Il a commencé à dire que Tankel travaillerai mieux si sa fille avait une lame sous sa gorge. Puis quand je lui ai fait remarqué qu’il était douteux que lui un ancien échevin ne respecte pas les lois. Il a rétorqué, tombant dans le piège que je lui tendais, que les lois pouvaient être bafouées à condition de ne pas se faire prendre. J’ai répliqué qu’un sombre pouvait donc écraser les araignées de Naralik tant qu’il ne se faisait pas prendre, rappelant un incident qui avait eu lieu où un jeune sombre par pure provocation s’était enorgueilli de tuer des araignées. Je m’amusais pendant que Rhiodan s’esclaffait. Mais Mulvaar commençait à être étouffé par la rage d’être humilié en public.

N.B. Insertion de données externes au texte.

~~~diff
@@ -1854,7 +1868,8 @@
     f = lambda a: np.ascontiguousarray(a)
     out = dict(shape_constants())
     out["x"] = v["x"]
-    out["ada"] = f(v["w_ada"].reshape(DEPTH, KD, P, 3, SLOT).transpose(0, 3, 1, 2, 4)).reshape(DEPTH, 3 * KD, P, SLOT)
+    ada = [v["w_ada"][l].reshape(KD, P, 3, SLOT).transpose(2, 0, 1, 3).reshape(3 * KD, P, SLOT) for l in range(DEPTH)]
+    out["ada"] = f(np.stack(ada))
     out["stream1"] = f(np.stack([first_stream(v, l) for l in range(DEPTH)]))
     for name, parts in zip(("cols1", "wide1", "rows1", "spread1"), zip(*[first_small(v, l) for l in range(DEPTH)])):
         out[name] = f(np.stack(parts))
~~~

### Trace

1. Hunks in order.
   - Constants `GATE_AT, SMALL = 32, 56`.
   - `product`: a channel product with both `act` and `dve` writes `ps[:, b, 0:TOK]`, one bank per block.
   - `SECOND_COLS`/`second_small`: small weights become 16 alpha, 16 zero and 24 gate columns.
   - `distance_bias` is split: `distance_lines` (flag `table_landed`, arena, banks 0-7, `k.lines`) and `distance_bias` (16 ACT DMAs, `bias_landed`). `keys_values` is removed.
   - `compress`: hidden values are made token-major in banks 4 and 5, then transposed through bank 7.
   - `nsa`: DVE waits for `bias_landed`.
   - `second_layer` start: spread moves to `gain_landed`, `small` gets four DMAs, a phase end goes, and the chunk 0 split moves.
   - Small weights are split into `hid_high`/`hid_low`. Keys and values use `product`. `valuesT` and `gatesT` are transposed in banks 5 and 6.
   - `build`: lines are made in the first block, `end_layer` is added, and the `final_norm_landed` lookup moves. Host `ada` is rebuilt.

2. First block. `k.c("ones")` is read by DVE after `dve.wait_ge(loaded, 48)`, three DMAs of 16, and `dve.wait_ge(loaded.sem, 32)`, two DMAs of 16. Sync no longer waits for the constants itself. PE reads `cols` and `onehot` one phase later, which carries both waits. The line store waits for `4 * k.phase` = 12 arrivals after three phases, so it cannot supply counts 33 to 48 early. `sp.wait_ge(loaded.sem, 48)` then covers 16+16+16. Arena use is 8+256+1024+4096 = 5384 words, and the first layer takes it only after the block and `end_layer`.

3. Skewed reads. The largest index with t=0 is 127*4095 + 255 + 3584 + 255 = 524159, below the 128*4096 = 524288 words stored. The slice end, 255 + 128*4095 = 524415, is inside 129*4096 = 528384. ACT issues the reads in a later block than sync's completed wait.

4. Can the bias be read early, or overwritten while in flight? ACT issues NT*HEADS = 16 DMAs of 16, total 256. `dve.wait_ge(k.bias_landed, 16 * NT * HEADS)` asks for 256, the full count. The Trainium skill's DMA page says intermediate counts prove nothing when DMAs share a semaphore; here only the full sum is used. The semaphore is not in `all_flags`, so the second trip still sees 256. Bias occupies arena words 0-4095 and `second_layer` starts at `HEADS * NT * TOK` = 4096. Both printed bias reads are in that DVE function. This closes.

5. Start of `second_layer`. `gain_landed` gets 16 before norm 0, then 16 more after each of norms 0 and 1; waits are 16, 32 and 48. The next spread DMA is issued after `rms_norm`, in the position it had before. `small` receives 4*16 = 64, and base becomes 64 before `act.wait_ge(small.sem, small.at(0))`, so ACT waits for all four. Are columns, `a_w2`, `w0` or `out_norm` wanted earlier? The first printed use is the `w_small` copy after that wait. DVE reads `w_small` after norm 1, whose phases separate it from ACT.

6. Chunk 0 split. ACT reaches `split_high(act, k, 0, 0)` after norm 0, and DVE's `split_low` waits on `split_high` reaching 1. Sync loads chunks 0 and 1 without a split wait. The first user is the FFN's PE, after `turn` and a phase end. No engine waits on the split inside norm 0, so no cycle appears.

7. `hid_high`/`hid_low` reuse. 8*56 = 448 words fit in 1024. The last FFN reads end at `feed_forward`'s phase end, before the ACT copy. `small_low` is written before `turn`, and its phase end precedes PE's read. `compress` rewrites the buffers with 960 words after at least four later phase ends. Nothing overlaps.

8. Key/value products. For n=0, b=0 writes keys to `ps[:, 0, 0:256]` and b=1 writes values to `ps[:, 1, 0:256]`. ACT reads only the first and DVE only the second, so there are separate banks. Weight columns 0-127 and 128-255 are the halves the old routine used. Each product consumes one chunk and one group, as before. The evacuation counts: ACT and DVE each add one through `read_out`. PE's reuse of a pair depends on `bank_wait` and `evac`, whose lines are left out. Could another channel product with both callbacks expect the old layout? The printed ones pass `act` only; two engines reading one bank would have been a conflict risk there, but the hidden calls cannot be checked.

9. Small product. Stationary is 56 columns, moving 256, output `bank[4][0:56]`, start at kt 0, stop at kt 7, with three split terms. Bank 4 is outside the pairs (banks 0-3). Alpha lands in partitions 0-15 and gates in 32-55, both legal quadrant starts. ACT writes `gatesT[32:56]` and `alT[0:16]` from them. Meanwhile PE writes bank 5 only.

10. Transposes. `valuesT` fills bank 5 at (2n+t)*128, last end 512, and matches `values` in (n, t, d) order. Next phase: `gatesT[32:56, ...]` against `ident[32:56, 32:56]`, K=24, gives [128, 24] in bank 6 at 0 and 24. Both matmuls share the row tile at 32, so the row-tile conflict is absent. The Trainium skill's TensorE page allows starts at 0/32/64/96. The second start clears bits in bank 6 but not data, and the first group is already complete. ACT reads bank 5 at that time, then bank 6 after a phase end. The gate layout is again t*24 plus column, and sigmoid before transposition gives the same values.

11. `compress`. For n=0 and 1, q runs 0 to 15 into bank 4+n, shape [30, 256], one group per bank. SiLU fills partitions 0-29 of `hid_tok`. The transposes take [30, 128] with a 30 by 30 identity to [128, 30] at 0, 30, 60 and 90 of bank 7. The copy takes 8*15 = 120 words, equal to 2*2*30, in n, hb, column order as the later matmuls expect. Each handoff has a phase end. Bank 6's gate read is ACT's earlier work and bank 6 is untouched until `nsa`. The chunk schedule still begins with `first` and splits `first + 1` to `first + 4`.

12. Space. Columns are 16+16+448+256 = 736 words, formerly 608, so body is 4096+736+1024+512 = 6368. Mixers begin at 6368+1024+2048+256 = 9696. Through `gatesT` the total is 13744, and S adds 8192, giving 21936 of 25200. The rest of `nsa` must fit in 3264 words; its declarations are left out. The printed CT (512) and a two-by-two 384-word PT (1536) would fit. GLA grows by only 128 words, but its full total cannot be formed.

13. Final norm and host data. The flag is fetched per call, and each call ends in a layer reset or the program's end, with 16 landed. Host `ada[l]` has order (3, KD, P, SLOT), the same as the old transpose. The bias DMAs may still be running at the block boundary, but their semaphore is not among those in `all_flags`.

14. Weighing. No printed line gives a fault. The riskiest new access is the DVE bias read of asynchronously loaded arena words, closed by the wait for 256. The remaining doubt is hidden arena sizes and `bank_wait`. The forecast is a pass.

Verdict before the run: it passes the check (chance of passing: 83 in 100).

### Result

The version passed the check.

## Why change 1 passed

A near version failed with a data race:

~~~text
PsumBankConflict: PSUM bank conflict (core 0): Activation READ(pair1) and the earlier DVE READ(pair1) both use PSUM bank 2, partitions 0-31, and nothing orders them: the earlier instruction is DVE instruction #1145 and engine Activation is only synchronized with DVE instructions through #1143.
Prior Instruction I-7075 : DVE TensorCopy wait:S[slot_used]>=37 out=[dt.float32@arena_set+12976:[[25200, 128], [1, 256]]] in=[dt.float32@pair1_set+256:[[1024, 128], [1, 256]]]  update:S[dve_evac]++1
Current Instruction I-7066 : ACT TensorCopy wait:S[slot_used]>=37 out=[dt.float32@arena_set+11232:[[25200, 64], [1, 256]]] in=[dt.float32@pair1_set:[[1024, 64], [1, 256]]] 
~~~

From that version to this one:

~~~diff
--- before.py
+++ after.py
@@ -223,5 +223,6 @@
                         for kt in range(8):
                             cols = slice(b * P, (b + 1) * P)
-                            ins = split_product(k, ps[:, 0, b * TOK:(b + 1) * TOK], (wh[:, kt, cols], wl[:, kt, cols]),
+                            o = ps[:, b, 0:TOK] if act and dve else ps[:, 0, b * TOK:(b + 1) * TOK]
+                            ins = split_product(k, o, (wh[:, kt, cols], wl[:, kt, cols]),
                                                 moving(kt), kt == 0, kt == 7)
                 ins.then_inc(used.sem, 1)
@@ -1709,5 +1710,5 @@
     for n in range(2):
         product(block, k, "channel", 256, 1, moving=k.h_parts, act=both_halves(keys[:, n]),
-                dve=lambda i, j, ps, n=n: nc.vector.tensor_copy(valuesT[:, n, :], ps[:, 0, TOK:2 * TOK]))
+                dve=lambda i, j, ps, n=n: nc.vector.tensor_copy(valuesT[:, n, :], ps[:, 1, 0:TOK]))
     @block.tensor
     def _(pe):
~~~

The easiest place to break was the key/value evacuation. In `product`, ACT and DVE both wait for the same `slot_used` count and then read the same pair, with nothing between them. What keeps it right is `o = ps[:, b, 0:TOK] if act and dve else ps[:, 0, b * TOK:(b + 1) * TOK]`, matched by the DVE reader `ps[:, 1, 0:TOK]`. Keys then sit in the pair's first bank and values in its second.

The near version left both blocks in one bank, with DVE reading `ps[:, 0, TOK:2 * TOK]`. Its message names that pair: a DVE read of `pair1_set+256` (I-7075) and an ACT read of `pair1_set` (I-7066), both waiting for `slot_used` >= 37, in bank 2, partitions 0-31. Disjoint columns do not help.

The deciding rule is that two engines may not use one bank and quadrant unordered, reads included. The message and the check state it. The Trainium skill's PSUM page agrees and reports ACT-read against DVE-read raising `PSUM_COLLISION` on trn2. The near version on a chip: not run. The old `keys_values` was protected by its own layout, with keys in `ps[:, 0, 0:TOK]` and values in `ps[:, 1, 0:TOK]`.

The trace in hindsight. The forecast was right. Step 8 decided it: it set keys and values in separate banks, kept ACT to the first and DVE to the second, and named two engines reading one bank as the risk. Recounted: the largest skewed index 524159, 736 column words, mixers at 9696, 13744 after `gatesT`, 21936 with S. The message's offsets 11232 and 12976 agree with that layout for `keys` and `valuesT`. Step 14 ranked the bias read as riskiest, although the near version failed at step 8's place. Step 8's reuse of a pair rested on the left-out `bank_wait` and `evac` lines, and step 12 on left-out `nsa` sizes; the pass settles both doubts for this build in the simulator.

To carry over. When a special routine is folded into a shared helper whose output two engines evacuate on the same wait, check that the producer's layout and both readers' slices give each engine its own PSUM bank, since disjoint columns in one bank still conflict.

La discussion s’envenimant et provoquant des remouds au sein des sombres présents, Alak devenu le fils adoptif de Mulvaar, a tenté d’apaiser les choses. Mais il n’a fait que déporter la rage de son père sur lui. J’ai alors traité Mulvaar de « primate » parce qu’il préférait passer sa rage sur plus faible que lui. J’ai ensuite signifié l’arrêt de la dispute en déclarant que j’allais suivre les conseils d’Alak qui était bien plus avisé que son père. Et c’est avec une joie malsaine que j’ai entendu Mulvaar passer sa rage à mains nues sur les créatures qui l’entouraient.

J’en avais terminé avec lui mais j’avais encore besoin de passer ma rage sur quelqu’un. Et qui mieux que Fharath pouvait répondre à mon besoin d’agressivité. C’était une adversaire redoutable plusieurs fois elle avait par le passé, brisé le peu de confiance que j’avais en moi. Mais cette fois-ci, étrangement ses piques glissaient sur moi sans m’atteindre et je ne me privais pas de lui en envoyer. Petit à petit, ma rage s’atténuait et j’appréciais nos petites passes d’armes.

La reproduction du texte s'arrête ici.